Tentu saja bisa. Saya meyakini jebakan sistemik dapat dibongkar. Tetapi syaratnya adalah reformasi yang menyasar tiga level sekaligus: kelembagaan, budaya, dan kepemimpinan.
1. Reformasi kelembagaan: menutup ruang penyimpangan dari hulu ke hilir. Dengan Memperkuat sistem merit tanpa kompromi politik. Memastikan digitalisasi mampu mengurangi discretionary power pejabat. Reformasi pendanaan politik agar biaya demokrasi tidak menjadi pintu masuk korupsi. Revisi UU Tipikor untuk memisahkan tegas kesalahan administrasi dari pidana korupsi.
2. Reformasi budaya: membangun integritas sebagai norma sosial
Antikorupsi tidak boleh hanya berupa kampanye sektoral atau seremonial. Ia harus menjadi gerakan moral publik yang hidup dalam keluarga, sekolah, komunitas, dan organisasi.
Kita perlu menggeser cara pandang:
Korupsi bukan hanya perilaku buruk, tetapi kegagalan kolektif.
3. Reformasi kepemimpinan: titik akupunktur perubahan.
Kualitas kepemimpinan adalah penentu. Namun sistem seleksi pemimpin kita masih menghadapi persoalan:
Rekrutmen partai sering tidak berbasis merit; loyalitas lebih sering diutamakan dibanding kapasitas. Isi tas didahulukan dibanding integritas. Pemilu mempromosikan yang populer dan berbiaya tinggi, bukan yang kompeten.
Relasi pemimpin–partai–pengusaha–birokrasi belum transparan, sehingga ruang kompromi sangat besar. Apresiasi kinerja kepala daerah masih rendah. Pendapatan kepala daerah lebih kecil dari sekda atau kepala OPD; tunjangan purna tugas hanya sekitar Rp2 juta. Pemimpin yang bersih, berprestasi, dan inovatif tidak mendapat insentif politik yang memadai untuk melanjutkan karier atau memimpin di level lebih tinggi. Kita tidak bisa berharap integritas tumbuh bila pemimpin jujur tidak memiliki masa depan politik yang layak.
Gerakan Antikorupsi: Saatnya Menyalahkan Sistem dan Diri Sendiri Secara Seimbang
Kampanye antikorupsi selama ini cenderung fokus pada membenci koruptor—dan itu penting.

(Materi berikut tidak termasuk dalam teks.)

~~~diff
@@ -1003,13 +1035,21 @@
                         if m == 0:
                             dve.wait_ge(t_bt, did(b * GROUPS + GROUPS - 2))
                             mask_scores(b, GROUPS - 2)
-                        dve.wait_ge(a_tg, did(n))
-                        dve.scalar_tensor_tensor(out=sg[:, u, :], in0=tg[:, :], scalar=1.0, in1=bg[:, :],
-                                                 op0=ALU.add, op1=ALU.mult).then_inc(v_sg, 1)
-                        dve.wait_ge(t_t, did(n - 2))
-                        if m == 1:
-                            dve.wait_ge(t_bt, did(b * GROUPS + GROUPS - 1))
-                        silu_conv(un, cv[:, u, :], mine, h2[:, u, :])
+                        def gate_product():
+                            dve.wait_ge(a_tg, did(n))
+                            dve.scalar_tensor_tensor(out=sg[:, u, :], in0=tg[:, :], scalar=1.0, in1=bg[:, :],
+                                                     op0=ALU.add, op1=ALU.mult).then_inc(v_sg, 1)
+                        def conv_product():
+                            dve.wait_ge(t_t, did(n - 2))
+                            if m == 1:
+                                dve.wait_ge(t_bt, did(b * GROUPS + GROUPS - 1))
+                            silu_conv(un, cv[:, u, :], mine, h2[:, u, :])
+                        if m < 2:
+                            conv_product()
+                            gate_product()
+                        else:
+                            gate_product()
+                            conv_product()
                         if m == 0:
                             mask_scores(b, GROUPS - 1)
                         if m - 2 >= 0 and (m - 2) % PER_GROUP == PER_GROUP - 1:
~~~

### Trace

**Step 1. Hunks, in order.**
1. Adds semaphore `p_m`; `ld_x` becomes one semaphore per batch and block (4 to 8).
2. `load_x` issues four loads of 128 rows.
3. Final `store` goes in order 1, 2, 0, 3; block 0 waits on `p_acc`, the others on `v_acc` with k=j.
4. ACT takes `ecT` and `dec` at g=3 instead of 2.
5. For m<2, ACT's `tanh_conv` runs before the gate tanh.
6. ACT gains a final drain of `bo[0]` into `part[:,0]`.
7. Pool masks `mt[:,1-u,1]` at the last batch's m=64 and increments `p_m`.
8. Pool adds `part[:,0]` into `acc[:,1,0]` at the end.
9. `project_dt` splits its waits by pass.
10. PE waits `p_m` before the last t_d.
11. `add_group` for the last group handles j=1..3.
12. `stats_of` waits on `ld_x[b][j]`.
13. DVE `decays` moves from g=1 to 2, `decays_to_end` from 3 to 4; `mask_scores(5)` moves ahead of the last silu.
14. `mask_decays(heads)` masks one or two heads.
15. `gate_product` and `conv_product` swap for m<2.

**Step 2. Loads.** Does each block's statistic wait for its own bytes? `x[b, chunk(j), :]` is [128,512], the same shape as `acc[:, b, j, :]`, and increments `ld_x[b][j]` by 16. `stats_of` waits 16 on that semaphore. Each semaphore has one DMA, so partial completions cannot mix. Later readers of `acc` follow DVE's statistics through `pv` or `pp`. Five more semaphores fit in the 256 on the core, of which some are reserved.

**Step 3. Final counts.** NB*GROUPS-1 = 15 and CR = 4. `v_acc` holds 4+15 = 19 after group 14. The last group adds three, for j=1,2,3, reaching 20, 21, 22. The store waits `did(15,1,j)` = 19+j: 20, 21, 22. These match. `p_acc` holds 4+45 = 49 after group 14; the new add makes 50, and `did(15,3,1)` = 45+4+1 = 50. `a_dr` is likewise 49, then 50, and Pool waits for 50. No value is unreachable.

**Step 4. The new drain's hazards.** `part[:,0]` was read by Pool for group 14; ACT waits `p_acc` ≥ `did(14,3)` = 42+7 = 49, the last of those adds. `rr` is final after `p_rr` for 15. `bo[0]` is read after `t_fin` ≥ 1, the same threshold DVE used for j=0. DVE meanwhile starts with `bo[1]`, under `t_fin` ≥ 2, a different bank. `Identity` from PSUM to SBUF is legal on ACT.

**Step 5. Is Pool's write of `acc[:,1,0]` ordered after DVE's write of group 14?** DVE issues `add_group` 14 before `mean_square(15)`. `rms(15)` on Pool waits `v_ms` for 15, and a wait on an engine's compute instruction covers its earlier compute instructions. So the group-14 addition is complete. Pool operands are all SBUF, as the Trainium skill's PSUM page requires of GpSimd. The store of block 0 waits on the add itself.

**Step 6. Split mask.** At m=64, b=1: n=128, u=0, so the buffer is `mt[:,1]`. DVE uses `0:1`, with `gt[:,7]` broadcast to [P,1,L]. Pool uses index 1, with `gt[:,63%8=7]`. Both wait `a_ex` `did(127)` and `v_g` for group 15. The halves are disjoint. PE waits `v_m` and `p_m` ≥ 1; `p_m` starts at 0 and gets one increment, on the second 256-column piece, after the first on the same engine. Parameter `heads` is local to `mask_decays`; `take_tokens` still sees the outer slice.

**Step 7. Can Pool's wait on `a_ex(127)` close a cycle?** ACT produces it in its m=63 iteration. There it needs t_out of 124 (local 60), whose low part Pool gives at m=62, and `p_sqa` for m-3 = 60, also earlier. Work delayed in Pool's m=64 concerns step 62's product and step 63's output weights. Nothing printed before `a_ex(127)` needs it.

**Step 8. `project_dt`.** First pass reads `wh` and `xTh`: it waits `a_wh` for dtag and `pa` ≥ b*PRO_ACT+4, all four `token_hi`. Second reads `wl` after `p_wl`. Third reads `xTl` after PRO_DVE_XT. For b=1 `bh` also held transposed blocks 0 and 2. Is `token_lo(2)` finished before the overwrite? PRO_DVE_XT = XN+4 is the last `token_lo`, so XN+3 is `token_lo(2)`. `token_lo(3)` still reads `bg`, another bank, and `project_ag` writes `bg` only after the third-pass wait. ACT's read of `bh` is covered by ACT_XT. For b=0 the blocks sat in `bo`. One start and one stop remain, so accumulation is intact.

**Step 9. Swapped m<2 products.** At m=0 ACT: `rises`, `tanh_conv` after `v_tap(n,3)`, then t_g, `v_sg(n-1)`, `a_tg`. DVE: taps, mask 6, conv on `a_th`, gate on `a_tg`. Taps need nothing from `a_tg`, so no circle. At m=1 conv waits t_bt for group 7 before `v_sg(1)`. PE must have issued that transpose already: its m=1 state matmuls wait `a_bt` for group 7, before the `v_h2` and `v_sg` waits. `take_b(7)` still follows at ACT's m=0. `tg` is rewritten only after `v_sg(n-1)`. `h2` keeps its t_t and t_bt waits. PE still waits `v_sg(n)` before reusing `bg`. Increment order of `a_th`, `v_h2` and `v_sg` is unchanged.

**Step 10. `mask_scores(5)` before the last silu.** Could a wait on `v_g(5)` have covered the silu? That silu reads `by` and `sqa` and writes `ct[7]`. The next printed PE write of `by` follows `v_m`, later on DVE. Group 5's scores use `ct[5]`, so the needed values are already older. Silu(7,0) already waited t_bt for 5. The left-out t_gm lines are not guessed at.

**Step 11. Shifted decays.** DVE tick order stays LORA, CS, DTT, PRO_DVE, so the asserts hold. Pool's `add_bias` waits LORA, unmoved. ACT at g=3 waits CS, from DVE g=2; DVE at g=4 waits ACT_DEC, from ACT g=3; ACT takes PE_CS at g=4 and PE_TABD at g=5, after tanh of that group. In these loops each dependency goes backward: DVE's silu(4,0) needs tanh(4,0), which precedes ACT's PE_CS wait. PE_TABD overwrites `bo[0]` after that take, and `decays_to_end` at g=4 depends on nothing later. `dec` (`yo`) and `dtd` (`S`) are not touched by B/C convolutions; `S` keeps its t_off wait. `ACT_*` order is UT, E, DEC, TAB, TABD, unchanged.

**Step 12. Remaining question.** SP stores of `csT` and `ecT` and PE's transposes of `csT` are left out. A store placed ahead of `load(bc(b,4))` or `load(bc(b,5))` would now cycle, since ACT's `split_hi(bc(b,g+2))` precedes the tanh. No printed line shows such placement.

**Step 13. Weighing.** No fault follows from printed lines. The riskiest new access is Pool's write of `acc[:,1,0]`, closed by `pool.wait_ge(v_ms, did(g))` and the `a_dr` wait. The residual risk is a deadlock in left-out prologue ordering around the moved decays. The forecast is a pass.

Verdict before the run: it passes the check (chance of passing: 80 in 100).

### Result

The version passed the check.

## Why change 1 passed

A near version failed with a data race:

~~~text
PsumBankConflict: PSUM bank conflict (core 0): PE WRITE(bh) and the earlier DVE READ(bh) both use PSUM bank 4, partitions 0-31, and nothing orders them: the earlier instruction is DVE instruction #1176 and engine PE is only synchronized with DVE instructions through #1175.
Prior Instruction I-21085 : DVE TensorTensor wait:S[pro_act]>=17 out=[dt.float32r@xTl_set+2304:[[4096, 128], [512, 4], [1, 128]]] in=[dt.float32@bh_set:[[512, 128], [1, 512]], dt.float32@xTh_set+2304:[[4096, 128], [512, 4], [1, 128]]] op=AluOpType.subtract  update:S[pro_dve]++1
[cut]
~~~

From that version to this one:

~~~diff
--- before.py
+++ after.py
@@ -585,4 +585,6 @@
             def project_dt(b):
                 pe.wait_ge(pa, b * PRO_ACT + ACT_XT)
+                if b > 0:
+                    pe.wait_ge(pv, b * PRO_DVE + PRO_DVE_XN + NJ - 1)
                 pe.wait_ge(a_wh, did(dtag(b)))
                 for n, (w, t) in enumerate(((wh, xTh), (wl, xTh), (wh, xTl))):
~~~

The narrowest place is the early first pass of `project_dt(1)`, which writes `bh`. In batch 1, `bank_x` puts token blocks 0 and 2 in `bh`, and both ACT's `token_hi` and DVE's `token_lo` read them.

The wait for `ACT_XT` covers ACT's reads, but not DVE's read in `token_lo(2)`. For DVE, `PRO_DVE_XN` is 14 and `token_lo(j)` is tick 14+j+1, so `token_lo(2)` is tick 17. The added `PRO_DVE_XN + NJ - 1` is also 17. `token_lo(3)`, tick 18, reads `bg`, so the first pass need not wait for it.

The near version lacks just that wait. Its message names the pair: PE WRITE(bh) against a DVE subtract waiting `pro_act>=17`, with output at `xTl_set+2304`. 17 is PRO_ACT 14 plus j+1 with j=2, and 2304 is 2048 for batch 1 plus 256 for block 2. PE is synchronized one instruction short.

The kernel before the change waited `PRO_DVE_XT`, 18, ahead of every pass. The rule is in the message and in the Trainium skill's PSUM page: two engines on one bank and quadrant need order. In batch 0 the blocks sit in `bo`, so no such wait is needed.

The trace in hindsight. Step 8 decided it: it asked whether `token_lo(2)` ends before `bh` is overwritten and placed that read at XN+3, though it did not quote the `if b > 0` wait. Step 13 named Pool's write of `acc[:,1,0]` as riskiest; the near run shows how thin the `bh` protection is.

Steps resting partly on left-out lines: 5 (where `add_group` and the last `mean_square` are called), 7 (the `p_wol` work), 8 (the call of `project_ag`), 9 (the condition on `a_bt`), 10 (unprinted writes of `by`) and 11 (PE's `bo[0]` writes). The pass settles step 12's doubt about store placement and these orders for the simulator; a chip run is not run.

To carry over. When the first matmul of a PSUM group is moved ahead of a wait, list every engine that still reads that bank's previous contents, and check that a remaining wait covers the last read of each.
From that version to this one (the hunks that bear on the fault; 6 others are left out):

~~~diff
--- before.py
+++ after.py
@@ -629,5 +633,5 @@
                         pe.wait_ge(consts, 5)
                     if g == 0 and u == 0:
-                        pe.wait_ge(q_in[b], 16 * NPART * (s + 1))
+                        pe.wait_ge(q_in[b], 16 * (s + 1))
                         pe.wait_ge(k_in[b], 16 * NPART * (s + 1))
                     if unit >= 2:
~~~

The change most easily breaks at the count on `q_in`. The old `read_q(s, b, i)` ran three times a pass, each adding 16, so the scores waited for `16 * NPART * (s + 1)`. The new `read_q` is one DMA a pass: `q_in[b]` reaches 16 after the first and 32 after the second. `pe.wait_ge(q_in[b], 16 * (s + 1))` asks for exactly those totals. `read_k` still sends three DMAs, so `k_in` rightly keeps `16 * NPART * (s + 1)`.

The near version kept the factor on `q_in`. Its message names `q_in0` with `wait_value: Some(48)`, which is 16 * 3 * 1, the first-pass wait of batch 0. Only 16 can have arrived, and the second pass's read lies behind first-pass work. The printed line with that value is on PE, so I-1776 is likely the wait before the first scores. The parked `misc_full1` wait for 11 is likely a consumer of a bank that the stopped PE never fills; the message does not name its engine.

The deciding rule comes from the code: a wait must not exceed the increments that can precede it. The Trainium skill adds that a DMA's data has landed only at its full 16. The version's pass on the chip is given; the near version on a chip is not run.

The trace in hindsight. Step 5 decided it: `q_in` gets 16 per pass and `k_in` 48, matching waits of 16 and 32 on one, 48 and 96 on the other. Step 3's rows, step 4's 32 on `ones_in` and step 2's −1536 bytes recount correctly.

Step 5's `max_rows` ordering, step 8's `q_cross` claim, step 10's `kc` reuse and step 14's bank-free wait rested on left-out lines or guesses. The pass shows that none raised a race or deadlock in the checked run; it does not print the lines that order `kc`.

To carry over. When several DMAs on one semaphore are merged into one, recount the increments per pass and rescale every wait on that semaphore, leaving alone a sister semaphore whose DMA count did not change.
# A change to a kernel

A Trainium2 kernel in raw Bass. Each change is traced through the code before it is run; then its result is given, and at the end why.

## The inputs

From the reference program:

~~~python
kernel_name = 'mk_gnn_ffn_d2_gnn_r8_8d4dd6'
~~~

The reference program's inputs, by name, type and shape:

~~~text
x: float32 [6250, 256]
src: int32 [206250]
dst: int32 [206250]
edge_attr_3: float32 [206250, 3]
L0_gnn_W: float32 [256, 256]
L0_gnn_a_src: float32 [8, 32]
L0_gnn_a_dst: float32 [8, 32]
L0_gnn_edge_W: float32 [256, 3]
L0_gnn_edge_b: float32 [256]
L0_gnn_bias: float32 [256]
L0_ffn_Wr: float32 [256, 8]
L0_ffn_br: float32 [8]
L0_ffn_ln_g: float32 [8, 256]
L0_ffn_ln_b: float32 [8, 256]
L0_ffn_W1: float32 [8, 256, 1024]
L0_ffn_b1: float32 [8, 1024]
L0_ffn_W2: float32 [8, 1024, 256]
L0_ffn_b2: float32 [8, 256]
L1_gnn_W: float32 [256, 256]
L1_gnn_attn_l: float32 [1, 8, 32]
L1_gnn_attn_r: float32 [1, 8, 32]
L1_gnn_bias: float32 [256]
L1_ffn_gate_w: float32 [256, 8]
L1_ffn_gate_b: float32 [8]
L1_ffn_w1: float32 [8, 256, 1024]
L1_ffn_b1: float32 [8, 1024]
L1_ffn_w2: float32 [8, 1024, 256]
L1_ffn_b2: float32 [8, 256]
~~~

Namun kita kerap lupa menyoroti sistem yang menciptakan perilaku koruptif. Kita semua bagian dari sistem itu: pegawai atau ASN, pengusaha, politisi, pemilih, media, ormas, masyarakat sipil, agamawan dan seterusnya. Gerakan antikorupsi harus dimulai dari diri sendiri, lalu meluas ke unit kerja, organisasi, dan komunitas.Kamera harus diarahkan seimbang: kepada sistem dan kepada kita sendiri dalam peran apa pun sebagai anak negeri.
Penutup: Integritas Bukan Mimpi, Tetapi Pilihan
Korupsi bukanlah takdir bangsa. Ia adalah hasil dari: sistem yang lemah, budaya yang permisif, dan kepemimpinan yang tidak cukup kuat.
Maka solusinya pun harus menyentuh tiga hal itu sekaligus. Indonesia membutuhkan: sistem yang menutup peluang, budaya yang menumbuhkan integritas, dan pemimpin yang menjadi kompas moral. Kita memiliki kesempatan untuk keluar dari jebakan ini. Tetapi itu hanya terjadi jika kita berani melihat gunung es korupsi secara utuh: dari puncak hingga dasar.